L’armée, les drones, les flics partout qui tabassent les personnes des quartiers populaires, les couvre-feux... sont là pour faire diversion, pour essayer de faire oublier la pénurie criante de masques, de combinaisons de protection, de tests covid-19, de respirateurs, de lits, de personnels soignants, de logistique efficace, etc.

Mais plus personne n’est dupe.

Les gouvernements français ayant surtout investi dans les moyens policiers autoritaires, ils utilisent les outils disponibles qu’ils ont priorisés, à savoir : la répression, la surveillance, le flicage, les lois liberticides....

Si on ajoute le fait que gouvernements et capitalistes n’ont aucun scrupule à « sacrifier » les travailleurs et ouvriers qui sont en première ligne dans les fonctions vraiment utiles (encore une foi sans moyen de protection suffisants, et sans outils à la hauteur concernant les soignant.e.s), mais aussi à envoyer au charbon des salariés pour que les Amazon and cie s’enrichissent davantage, on est obligé de conclure que le macronisme s’installe pour de bon dans le néo-fascisme.

Oui mais !
Ça branle dans le manche,
Les mauvais jours finiront.
Et gare ! à la revanche
Quand tous les pauvres s’y mettront.
Quand tous les pauvres s’y mettront.

2 Messages

  • Drôme et ailleurs : les couvre-feux ne sont pas une mesure sanitaire, mais sécuritaire Le 11 avril à 15:53, par Camille Z

    Interpellation mortelle à Béziers pour non respect du couvre-feu - Un homme de 33 ans est mort au commissariat de Béziers vers 23h30 ce mercredi 8 avril, après son interpellation par la police municipale pour “non respect du couvre-feu”.

    Répondre à ce message

  • Drôme et ailleurs : les couvre-feux ne sont pas une mesure sanitaire, mais sécuritaire Le 29 mars à 16:47, par Camille Z

    🔵 CONFINEMENT & DÉLIRE TOTALITAIRE : UNLICOPTÈRE NOCTURNE AVEC VISION INFRAROUGE À NANTES

    - 3 jeunes verbalisés. Les autorités mettent des moyens illimités pour surveiller la population -

    Il n’y a pas de masques ni de tests dans les hôpitaux pour faire face à la pandémie, les autorités déploient des moyens gigantesques pour surveiller et réprimer. Des drones sont utilisés dans de nombreuses villes pour traquer les personnes qui sortent de chez elles, et les menacer avec des hauts parleurs. Des scènes qu’on croirait sorties d’un mauvais film de science fiction.

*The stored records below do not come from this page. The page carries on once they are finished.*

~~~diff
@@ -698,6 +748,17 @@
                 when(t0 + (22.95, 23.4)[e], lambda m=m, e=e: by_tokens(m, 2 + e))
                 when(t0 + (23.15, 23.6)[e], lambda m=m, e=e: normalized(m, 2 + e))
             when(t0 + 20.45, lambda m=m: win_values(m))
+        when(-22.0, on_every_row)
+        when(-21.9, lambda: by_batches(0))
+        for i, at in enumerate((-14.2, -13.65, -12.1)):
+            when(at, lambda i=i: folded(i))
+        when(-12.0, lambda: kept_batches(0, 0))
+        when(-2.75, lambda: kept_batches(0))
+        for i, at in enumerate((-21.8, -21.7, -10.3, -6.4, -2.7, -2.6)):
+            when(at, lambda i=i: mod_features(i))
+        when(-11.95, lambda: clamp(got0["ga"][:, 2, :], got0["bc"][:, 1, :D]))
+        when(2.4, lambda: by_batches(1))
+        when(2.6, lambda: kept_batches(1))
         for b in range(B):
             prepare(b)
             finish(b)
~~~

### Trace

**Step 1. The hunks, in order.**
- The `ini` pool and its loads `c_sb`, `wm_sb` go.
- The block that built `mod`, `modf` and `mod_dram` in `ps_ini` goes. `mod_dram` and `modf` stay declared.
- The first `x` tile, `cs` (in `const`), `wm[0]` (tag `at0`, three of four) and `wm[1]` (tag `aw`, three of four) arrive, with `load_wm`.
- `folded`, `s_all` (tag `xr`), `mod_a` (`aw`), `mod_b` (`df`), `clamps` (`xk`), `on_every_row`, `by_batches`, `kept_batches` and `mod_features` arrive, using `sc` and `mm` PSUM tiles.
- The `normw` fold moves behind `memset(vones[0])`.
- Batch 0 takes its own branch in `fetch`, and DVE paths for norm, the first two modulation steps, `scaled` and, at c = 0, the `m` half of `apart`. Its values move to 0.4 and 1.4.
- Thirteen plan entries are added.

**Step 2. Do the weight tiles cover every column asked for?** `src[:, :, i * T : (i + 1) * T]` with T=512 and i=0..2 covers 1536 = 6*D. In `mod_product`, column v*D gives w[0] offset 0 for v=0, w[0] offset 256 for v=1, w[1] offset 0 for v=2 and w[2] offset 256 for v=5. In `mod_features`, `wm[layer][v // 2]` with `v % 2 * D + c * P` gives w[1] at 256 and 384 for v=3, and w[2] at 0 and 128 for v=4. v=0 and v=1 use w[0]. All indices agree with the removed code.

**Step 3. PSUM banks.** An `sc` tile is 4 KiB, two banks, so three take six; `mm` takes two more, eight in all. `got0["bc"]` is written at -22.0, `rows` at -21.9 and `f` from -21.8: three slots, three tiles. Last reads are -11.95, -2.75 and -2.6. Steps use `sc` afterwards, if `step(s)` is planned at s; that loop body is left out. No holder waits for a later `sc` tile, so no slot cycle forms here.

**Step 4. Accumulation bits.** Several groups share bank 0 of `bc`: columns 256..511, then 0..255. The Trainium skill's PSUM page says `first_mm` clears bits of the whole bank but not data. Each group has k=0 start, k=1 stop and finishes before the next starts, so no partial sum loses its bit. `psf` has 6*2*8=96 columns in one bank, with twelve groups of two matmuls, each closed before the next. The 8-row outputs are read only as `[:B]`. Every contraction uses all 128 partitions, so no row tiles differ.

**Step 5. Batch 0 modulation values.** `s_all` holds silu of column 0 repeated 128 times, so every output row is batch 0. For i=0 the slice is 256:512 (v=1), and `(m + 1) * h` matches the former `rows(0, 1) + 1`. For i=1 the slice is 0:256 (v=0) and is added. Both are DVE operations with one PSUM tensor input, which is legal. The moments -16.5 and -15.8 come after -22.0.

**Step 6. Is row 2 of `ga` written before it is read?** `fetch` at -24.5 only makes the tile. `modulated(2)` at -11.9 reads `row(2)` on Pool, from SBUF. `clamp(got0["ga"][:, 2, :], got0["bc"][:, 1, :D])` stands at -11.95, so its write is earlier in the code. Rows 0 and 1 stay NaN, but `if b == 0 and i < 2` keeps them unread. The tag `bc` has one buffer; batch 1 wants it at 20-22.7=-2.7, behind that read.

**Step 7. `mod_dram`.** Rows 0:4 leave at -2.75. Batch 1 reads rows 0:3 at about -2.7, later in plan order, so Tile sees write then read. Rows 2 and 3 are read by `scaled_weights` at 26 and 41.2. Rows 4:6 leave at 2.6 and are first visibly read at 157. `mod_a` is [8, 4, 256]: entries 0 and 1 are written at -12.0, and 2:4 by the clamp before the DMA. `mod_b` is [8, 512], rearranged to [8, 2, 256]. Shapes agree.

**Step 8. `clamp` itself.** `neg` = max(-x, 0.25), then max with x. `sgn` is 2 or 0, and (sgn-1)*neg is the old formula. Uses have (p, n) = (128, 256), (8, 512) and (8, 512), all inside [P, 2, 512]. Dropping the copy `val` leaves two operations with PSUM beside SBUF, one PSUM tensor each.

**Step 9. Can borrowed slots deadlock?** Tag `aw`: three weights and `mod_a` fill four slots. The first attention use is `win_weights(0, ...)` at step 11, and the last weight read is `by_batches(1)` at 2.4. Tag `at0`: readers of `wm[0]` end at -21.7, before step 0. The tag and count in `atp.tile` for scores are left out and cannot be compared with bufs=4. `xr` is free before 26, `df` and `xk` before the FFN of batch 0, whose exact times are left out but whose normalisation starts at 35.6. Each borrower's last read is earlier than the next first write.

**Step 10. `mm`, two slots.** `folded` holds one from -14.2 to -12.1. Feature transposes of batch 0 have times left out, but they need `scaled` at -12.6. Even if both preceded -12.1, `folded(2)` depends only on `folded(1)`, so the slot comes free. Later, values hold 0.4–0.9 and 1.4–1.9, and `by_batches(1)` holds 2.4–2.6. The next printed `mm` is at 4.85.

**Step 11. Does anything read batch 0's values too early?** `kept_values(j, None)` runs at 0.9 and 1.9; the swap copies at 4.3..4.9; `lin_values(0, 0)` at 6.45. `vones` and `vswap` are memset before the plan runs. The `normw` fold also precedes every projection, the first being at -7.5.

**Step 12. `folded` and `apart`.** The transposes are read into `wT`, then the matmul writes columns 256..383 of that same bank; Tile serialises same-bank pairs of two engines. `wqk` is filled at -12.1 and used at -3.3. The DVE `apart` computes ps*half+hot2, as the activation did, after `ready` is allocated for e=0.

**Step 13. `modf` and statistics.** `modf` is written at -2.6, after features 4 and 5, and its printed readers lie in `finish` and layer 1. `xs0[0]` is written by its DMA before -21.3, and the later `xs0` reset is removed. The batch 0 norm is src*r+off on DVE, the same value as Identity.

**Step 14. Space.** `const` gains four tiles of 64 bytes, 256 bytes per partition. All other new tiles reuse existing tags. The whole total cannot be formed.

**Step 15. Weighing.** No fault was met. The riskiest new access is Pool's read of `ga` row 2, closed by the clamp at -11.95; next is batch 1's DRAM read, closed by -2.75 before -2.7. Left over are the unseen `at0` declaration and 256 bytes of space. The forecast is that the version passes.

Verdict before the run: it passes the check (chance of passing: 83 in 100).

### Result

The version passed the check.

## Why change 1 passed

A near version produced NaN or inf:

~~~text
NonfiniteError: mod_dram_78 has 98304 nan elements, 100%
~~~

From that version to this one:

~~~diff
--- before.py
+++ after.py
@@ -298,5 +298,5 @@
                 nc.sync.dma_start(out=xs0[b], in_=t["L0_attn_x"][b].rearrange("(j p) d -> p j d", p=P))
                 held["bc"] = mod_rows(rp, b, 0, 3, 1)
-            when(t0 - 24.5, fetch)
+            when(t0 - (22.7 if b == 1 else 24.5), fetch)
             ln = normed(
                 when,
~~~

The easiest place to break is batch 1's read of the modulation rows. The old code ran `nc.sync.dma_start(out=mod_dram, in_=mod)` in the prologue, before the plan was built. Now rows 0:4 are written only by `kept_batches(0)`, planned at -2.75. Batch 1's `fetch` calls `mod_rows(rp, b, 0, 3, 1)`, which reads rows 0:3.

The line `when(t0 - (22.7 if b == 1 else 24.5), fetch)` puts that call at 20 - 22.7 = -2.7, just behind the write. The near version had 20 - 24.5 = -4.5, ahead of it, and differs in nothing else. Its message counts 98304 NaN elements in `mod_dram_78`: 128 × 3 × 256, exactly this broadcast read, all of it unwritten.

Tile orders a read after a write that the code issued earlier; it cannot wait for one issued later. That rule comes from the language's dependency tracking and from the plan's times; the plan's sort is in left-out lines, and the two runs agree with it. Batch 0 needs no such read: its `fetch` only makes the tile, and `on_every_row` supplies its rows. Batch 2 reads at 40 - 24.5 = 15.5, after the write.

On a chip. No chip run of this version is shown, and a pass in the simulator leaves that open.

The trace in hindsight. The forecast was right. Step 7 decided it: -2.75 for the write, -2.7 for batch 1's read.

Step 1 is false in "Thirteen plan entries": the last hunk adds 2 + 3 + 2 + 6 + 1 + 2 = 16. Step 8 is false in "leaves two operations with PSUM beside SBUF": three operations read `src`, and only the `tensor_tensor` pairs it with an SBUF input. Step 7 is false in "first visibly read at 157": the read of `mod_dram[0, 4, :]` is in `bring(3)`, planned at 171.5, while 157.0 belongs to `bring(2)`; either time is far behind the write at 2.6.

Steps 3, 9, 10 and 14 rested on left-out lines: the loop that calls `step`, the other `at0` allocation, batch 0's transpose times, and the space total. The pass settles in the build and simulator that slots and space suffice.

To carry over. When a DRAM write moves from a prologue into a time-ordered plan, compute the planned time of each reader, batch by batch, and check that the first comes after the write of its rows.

    Une étape supplémentaire est franchie localement. En plus du drone qui survole Nantes en journée, un hélicoptère sillonne le ciel de la métropole la nuit ! Ouest-France explique qu’un « hélicoptère de la gendarmerie, venu de Rennes, vole au dessus de Nantes pour repérer les contrevenants croyant passer inaperçus dans le noir. » Surveillance totale, 24H/24.

    Le journal ajoute : « la noirceur de la nuit n’est pas un obstacle. Les caméras infrarouges de l’appareil sont capables de deviner à des centaines de mètres la présence d’êtres humains ou d’animaux. Autre avantage pour les forces de l’ordre : de là où il est, l’hélico ne peut être ni vu, ni entendu, par les personnes au sol. »

    Des moyens technologiques de pointe, dignes de l’antiterrorisme, ou plus récemment utilisés pour surveiller les frontières, sont à présent déployés contre la population pour lui imposer un confinement de plus en plus absurde. Dans la nuit de vendredi à samedi, l’hélicoptère a repéré « trois jeunes gens, à bord de deux véhicules garés à Sucé-sur-Erdre », au nord de Nantes. La terrible menace a immédiatement été neutralisée avec des amendes. Le patron du MEDEF et les habitants des beaux quartiers qui violent le confinement subiront-ils de tels dispositifs ?

    Pour rappel, une seule heure de vol d’un hélicoptère coûte entre 3 et 6000 euros. Pour fliquer 3 jeunes donc. L’hôpital est exsangue, mais tous les moyens sont bons pour la répression.

    La pandémie est décidément l’occasion pour les autorités de tester in vivo leurs innovations de contrôle. Le monde de l’après-confinement s’annonce encore plus sombre que celui qui précédait la crise.